▶ [YOUR GOAL]: Using the records below, quote only the span that opens with the line containing "7. Slots. aux" and closes with the line containing "8. pbw: bank", exactly and inclusively.
MATERIAL SUPPLIED Block Start
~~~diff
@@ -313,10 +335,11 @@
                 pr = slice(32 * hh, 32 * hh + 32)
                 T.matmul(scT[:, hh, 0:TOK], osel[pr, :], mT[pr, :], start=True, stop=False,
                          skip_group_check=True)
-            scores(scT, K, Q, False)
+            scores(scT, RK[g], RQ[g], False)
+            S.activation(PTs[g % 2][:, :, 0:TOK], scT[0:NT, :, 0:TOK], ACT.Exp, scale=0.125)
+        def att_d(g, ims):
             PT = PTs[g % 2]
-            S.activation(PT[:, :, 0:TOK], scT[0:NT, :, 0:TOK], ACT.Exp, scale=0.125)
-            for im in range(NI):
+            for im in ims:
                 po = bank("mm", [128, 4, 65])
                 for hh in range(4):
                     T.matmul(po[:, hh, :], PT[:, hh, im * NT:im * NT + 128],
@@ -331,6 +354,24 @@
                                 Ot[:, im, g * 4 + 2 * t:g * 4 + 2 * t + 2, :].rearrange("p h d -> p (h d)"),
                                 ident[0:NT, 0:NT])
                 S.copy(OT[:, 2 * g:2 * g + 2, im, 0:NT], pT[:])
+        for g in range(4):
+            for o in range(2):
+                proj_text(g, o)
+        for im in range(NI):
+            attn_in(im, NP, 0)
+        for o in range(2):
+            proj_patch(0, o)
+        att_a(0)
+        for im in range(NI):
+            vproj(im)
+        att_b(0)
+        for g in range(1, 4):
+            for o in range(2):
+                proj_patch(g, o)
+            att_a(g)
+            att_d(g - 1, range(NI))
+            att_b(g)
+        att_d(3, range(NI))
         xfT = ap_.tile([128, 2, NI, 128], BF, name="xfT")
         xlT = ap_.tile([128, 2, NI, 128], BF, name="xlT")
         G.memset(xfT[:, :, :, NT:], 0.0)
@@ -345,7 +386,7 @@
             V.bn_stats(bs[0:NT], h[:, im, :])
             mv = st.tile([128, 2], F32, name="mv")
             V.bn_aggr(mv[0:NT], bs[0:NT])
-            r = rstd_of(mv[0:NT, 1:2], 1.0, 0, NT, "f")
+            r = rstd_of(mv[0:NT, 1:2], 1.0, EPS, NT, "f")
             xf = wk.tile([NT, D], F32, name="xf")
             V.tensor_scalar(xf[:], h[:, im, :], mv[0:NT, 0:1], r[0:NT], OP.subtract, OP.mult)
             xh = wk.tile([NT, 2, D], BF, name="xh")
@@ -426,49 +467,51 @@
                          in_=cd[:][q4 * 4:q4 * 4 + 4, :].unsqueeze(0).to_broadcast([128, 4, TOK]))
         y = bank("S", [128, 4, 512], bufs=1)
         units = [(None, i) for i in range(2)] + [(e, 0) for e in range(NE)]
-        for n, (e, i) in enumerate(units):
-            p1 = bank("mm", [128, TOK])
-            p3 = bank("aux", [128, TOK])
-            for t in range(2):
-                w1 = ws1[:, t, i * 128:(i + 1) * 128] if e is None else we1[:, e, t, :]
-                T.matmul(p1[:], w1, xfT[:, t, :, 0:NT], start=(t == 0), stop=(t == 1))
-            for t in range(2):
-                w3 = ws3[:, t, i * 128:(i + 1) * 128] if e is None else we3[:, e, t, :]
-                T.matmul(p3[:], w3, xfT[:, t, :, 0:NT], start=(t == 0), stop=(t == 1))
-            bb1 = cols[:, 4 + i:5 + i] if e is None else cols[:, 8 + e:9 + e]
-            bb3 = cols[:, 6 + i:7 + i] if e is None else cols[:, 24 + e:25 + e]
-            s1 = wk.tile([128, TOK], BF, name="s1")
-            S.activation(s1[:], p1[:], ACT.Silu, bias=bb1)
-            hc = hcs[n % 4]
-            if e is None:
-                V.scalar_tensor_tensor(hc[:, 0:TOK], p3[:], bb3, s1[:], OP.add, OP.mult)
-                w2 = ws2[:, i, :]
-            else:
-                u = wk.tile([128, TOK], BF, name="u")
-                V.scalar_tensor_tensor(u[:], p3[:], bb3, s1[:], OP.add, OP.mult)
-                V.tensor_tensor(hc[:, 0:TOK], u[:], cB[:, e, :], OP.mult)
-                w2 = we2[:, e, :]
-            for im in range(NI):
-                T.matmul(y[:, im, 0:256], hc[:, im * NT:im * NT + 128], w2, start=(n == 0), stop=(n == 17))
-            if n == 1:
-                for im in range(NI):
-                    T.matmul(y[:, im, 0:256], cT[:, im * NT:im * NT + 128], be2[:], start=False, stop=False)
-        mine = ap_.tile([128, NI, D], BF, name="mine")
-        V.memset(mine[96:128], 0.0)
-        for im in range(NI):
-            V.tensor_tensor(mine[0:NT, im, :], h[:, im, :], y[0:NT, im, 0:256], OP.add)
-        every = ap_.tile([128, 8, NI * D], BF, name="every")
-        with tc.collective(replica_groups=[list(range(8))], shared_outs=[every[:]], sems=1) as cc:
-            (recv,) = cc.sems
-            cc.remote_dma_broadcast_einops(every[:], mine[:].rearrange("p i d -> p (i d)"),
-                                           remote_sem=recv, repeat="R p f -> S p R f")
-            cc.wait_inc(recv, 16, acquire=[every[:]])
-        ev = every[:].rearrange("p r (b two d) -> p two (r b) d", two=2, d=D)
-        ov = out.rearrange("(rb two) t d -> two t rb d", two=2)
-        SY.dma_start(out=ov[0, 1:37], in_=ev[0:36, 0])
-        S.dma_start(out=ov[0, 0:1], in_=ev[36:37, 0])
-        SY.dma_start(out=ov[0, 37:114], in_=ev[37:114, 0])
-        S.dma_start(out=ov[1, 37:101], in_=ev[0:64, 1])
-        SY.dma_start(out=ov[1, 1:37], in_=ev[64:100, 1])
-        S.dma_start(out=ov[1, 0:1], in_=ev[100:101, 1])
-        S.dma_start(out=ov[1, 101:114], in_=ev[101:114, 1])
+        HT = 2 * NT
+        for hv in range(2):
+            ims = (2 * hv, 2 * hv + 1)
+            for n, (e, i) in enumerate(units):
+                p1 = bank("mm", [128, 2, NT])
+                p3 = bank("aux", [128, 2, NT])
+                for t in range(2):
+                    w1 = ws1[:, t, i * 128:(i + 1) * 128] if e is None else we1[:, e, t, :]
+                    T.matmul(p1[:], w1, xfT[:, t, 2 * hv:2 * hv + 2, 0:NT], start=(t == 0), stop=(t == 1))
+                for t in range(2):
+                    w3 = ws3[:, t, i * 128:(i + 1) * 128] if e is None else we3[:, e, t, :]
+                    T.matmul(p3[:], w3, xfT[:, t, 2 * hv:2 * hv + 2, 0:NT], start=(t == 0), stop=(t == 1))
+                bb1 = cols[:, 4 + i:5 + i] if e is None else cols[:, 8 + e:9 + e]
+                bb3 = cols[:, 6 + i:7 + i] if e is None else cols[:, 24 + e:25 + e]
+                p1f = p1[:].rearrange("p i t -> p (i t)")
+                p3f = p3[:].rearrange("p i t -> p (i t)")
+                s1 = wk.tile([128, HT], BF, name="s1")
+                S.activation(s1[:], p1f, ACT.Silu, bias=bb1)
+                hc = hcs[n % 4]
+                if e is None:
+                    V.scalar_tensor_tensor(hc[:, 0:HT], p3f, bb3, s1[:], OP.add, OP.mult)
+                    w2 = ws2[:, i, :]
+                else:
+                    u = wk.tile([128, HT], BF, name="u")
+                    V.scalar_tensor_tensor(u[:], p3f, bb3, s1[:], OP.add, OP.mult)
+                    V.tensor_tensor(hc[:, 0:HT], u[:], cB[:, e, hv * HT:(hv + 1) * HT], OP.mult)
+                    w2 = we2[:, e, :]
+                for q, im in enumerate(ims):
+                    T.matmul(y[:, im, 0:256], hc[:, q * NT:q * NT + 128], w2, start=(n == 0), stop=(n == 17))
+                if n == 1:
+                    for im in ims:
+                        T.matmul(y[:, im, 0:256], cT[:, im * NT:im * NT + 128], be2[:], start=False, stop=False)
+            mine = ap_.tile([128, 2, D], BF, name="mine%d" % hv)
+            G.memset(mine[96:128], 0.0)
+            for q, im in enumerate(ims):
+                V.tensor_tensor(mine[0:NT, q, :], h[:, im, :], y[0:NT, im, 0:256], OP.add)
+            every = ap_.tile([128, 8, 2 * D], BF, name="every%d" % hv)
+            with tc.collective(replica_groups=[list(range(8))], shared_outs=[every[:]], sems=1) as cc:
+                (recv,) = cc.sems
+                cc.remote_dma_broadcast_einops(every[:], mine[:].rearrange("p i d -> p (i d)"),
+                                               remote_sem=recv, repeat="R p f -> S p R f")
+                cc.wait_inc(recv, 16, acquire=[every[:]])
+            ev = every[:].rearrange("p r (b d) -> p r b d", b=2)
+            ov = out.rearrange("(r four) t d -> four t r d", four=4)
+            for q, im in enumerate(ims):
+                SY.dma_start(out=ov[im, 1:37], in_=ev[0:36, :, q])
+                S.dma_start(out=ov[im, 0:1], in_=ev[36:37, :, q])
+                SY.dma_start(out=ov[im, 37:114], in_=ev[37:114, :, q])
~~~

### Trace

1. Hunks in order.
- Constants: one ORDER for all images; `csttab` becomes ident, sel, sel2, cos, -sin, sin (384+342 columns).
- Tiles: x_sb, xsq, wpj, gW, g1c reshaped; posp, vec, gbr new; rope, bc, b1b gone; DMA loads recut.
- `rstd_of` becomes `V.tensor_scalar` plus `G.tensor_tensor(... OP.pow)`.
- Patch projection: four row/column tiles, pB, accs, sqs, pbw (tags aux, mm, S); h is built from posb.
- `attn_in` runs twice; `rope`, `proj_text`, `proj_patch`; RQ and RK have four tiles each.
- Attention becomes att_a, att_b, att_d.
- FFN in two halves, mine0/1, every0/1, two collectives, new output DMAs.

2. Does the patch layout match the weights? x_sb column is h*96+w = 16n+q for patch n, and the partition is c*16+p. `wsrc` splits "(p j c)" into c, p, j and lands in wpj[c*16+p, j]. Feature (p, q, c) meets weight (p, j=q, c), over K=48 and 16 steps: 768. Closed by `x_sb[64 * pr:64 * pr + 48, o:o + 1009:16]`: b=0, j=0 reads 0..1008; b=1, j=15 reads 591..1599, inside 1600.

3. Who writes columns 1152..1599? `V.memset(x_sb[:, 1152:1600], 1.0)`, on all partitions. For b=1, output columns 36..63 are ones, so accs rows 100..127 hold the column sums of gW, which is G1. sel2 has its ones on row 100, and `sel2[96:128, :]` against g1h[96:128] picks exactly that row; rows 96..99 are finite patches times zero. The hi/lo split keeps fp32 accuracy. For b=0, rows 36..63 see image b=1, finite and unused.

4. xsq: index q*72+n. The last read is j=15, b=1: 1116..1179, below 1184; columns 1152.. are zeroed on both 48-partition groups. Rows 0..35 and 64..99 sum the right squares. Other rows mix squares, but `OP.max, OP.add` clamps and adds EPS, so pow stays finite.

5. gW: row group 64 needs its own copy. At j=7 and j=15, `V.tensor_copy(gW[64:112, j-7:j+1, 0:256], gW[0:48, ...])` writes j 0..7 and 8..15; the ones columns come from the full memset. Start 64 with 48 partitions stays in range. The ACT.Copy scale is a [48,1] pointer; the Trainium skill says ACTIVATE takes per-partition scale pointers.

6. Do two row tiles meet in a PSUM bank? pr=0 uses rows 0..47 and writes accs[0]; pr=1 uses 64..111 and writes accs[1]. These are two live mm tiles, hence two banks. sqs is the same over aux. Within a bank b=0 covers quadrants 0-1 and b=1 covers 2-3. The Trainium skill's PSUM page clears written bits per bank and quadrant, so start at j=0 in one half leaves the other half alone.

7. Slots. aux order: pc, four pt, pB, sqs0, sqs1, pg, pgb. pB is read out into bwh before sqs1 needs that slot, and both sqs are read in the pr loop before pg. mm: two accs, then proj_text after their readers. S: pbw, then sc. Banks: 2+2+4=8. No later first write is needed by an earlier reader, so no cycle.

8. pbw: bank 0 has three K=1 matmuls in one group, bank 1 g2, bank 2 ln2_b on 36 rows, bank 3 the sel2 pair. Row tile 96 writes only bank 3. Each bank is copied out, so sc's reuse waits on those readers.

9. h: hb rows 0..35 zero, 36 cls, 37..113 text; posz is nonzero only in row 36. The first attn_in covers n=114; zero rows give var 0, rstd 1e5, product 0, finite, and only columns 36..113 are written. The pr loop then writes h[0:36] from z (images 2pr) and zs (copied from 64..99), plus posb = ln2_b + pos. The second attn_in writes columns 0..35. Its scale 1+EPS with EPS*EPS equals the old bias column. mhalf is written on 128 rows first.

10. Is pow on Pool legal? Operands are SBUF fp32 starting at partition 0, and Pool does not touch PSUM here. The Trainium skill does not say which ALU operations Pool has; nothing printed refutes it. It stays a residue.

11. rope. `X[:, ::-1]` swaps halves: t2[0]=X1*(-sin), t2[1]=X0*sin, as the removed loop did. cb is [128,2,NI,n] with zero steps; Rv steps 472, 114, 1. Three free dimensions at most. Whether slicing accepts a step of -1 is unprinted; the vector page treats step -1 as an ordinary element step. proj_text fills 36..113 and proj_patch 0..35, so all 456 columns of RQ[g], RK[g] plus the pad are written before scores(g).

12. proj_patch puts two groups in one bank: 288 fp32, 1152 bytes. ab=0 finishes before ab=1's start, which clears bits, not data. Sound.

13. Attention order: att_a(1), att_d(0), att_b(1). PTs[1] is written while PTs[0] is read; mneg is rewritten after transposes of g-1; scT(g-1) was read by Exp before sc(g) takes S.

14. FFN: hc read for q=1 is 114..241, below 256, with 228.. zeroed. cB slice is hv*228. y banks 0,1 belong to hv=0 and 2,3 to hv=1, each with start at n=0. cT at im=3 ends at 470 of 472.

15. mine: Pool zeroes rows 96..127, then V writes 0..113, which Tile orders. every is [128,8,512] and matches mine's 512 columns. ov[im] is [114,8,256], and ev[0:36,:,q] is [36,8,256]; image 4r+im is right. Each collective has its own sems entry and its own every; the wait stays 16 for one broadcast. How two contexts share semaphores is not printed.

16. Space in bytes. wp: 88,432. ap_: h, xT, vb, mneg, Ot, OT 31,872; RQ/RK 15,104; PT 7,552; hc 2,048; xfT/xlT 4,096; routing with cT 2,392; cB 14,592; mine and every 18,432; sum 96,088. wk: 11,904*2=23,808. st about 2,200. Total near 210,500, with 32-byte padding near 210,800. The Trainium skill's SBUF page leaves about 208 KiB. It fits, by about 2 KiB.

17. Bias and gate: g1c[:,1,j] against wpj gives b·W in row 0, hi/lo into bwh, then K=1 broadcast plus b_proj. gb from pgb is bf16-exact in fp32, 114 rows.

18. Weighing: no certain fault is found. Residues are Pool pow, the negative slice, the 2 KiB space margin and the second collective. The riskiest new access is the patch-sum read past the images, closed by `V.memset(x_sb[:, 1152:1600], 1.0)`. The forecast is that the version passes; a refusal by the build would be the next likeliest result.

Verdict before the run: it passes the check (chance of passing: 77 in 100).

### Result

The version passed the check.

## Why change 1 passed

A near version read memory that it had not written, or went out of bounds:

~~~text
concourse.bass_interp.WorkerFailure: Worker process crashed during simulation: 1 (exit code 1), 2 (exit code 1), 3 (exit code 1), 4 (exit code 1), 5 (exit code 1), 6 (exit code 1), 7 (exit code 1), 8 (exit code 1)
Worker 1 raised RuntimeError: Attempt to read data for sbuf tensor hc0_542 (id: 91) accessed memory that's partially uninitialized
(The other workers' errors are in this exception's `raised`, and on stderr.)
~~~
MATERIAL SUPPLIED Block End
▶ [ANSWER TO THE EXERCISE]:
7. Slots. aux order: pc, four pt, pB, sqs0, sqs1, pg, pgb. pB is read out into bwh before sqs1 needs that slot, and both sqs are read in the pr loop before pg. mm: two accs, then proj_text after their readers. S: pbw, then sc. Banks: 2+2+4=8. No later first write is needed by an earlier reader, so no cycle.

8. pbw: bank 0 has three K=1 matmuls in one group, bank 1 g2, bank 2 ln2_b on 36 rows, bank 3 the sel2 pair. Row tile 96 writes only bank 3. Each bank is copied out, so sc's reuse waits on those readers.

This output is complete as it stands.